Source material section start
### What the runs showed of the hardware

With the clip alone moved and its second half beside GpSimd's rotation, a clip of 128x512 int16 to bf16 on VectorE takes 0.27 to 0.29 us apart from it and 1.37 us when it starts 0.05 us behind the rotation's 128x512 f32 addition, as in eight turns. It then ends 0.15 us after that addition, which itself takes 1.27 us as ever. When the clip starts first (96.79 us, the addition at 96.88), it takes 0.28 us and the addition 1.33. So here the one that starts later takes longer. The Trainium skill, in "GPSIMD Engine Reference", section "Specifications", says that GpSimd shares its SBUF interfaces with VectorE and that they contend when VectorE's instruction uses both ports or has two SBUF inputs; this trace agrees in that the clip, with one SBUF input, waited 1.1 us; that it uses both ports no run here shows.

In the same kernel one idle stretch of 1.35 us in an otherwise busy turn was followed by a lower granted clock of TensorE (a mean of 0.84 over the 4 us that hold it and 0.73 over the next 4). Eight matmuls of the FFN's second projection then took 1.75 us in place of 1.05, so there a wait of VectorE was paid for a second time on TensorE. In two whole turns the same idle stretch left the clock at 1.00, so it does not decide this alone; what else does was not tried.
Source material section end
• **Directions**
Count how many lines above include the word "turns" and answer with that figure only.

• **Result of this task**
2